§ PROBLEM TO SOLVE
What is needed here is every line of the records that includes "memset".

..............................

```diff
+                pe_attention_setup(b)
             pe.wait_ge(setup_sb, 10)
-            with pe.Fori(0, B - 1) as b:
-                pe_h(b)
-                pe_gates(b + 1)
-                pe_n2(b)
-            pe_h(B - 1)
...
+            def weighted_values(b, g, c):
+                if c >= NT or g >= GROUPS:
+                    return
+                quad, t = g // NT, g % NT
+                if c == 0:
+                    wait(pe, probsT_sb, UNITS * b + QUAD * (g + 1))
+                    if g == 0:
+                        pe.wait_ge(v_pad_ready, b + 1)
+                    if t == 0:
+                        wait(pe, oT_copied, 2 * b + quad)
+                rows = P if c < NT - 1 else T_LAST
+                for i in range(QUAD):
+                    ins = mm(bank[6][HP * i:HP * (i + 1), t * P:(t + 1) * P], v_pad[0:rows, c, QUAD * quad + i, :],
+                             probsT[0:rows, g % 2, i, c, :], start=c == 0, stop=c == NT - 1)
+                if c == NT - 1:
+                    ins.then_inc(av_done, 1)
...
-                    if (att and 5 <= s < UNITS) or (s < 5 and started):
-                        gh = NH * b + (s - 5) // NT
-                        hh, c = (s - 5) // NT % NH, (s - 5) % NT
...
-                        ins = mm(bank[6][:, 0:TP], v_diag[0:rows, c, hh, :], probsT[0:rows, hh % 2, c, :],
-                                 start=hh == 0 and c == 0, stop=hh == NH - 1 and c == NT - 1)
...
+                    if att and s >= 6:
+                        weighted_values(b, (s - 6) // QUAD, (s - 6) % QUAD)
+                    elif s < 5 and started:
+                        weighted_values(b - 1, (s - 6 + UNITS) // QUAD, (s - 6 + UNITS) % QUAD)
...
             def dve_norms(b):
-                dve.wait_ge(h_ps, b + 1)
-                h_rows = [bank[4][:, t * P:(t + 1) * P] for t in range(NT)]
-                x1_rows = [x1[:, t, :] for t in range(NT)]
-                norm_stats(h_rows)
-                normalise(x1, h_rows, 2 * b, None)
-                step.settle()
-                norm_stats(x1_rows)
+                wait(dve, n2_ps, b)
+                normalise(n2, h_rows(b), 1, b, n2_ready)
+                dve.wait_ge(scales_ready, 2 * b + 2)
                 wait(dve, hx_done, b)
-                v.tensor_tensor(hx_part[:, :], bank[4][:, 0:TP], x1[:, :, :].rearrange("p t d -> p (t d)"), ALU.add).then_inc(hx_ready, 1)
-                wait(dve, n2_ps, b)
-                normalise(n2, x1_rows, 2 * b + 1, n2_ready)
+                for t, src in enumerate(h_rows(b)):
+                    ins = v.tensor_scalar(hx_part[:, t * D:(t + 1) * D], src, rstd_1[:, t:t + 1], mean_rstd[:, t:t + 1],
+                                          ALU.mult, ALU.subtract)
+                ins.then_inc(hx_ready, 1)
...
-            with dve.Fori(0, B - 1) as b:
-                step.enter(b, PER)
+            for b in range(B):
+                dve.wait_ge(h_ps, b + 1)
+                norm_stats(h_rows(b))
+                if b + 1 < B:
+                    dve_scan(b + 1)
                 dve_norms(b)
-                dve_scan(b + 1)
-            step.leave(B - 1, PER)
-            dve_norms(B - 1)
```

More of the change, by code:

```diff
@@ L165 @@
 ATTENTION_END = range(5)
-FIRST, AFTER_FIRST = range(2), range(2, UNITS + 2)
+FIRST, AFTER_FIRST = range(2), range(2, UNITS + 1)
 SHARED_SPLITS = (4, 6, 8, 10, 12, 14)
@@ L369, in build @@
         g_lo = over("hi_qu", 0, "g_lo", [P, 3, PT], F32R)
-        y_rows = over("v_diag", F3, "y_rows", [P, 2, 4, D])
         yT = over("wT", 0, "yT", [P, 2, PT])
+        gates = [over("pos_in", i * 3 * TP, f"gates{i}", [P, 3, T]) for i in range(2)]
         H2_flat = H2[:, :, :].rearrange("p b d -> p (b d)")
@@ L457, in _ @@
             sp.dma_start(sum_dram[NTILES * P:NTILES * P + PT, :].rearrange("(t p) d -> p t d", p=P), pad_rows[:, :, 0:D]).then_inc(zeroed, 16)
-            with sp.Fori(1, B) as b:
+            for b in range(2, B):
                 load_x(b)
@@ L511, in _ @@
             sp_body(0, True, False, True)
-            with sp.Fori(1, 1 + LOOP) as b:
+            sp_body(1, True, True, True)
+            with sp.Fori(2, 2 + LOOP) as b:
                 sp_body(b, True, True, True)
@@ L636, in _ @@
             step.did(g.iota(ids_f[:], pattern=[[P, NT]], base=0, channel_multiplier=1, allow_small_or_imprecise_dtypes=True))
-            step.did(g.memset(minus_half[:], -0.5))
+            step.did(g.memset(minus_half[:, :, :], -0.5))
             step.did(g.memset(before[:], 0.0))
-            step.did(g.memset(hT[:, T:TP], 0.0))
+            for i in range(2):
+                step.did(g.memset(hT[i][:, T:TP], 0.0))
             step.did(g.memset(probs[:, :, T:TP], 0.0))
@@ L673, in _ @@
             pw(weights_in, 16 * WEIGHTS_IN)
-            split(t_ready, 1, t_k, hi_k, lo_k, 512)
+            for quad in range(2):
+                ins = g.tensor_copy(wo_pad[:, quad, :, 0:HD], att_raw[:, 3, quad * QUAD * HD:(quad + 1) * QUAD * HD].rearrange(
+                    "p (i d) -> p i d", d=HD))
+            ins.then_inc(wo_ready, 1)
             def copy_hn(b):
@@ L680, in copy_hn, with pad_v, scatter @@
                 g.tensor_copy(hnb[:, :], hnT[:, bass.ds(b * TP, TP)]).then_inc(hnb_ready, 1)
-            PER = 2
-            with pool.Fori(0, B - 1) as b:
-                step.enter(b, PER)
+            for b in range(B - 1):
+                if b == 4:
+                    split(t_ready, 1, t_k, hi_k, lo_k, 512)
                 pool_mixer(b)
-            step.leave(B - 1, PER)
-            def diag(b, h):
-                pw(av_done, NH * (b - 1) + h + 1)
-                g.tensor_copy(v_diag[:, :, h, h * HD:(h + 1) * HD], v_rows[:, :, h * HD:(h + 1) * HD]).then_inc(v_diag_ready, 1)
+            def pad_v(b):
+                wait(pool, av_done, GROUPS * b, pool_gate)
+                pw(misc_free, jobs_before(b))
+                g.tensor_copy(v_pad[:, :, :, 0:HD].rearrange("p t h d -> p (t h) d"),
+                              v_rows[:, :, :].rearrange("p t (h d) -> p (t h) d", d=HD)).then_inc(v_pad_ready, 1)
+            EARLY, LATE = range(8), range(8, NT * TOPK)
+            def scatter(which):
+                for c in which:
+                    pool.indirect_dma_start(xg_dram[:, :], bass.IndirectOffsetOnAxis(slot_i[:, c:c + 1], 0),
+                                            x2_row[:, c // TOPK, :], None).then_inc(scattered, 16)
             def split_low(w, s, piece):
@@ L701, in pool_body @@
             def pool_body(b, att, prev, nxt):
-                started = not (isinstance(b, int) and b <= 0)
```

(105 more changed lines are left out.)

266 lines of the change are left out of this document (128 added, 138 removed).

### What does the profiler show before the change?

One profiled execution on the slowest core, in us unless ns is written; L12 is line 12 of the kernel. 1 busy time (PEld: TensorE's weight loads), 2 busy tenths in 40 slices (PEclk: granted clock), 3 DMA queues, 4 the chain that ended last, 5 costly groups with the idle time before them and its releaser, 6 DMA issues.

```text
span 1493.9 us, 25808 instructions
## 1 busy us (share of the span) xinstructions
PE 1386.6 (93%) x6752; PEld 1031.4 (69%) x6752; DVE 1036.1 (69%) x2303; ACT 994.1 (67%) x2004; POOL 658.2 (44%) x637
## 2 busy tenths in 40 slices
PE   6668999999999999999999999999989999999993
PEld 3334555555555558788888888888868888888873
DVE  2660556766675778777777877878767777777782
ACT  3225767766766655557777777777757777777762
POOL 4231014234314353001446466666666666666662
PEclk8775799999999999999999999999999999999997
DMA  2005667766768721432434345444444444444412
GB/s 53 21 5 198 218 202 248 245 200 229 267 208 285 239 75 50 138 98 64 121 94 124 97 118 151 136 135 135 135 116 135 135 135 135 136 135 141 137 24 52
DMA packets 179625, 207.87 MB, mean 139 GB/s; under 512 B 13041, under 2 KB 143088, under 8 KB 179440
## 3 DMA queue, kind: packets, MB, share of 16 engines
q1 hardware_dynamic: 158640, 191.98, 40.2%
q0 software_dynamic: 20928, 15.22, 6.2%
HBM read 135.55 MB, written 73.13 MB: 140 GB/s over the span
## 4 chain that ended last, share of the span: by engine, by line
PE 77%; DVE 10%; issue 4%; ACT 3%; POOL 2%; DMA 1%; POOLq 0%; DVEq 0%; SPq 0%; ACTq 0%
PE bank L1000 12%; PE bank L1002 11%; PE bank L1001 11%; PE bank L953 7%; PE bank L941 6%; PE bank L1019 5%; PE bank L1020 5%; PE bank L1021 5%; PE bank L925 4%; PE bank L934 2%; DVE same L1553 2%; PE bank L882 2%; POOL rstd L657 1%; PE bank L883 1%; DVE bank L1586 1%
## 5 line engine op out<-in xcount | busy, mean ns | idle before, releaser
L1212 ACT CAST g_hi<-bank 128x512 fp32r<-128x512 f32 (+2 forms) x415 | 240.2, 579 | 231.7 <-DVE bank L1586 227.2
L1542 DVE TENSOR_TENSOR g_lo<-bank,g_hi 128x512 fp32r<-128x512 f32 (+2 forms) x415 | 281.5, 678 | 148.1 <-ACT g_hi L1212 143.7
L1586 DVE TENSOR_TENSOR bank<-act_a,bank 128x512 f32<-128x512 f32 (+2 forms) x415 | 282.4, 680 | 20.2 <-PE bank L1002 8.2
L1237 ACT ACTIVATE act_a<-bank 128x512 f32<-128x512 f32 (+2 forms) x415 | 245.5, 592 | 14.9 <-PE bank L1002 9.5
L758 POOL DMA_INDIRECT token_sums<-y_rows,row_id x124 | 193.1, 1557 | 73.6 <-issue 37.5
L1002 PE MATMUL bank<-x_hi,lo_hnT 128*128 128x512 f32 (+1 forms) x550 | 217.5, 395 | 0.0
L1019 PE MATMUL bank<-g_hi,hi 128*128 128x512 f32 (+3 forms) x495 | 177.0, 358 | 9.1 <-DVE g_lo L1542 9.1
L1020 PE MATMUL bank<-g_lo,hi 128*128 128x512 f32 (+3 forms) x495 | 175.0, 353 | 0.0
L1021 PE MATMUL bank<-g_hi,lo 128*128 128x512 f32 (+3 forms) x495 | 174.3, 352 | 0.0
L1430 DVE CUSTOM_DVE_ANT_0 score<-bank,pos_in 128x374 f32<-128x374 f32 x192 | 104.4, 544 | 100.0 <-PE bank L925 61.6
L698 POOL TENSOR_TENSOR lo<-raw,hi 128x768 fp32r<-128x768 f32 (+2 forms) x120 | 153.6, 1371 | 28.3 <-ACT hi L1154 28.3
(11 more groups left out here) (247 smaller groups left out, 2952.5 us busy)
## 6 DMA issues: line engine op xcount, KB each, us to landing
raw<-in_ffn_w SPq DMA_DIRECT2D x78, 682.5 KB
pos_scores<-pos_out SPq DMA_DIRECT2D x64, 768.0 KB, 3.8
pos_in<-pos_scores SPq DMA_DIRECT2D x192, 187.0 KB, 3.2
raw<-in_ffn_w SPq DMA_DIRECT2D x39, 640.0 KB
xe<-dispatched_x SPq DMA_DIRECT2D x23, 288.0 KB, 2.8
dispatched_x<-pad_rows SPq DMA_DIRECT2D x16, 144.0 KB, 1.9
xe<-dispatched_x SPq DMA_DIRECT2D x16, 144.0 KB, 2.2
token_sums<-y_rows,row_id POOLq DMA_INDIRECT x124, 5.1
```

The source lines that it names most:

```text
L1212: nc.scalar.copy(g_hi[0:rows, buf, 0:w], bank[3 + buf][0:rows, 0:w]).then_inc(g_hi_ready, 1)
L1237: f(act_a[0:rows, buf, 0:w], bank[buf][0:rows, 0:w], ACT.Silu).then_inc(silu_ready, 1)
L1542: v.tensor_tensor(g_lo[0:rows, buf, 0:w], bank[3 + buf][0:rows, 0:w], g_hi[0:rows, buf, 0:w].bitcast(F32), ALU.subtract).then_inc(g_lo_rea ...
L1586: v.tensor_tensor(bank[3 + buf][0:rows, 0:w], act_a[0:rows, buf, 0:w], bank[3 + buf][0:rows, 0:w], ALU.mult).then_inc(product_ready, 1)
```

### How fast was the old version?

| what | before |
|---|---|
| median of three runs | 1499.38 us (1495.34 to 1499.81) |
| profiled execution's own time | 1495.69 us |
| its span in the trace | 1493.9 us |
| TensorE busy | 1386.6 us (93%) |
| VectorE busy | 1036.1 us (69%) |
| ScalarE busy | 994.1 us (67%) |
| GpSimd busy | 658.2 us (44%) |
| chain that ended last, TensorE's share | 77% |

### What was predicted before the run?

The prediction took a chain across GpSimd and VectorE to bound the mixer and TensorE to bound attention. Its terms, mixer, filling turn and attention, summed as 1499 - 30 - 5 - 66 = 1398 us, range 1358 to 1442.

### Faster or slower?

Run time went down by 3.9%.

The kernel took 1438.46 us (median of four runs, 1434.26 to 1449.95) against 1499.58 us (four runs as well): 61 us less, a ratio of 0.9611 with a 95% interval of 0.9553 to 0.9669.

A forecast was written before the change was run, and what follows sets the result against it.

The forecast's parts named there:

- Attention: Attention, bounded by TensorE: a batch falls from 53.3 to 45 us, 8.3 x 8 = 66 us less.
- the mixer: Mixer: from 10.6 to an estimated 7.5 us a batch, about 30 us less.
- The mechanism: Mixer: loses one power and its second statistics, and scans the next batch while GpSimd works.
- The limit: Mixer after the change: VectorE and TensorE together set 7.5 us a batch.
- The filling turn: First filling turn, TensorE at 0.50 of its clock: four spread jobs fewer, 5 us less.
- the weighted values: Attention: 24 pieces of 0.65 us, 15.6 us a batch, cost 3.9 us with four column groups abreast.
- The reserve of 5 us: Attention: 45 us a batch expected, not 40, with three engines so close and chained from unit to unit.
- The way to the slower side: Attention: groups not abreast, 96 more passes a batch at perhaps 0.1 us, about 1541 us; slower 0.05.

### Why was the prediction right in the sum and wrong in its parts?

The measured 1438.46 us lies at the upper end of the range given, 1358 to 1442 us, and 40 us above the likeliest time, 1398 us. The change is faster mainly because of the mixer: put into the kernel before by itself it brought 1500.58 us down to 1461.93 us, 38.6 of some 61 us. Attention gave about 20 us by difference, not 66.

..............................

§ OUTPUT FOR THIS TASK
-            step.did(g.memset(minus_half[:], -0.5))
+            step.did(g.memset(minus_half[:, :, :], -0.5))
             step.did(g.memset(before[:], 0.0))
-            step.did(g.memset(hT[:, T:TP], 0.0))
+                step.did(g.memset(hT[i][:, T:TP], 0.0))
             step.did(g.memset(probs[:, :, T:TP], 0.0))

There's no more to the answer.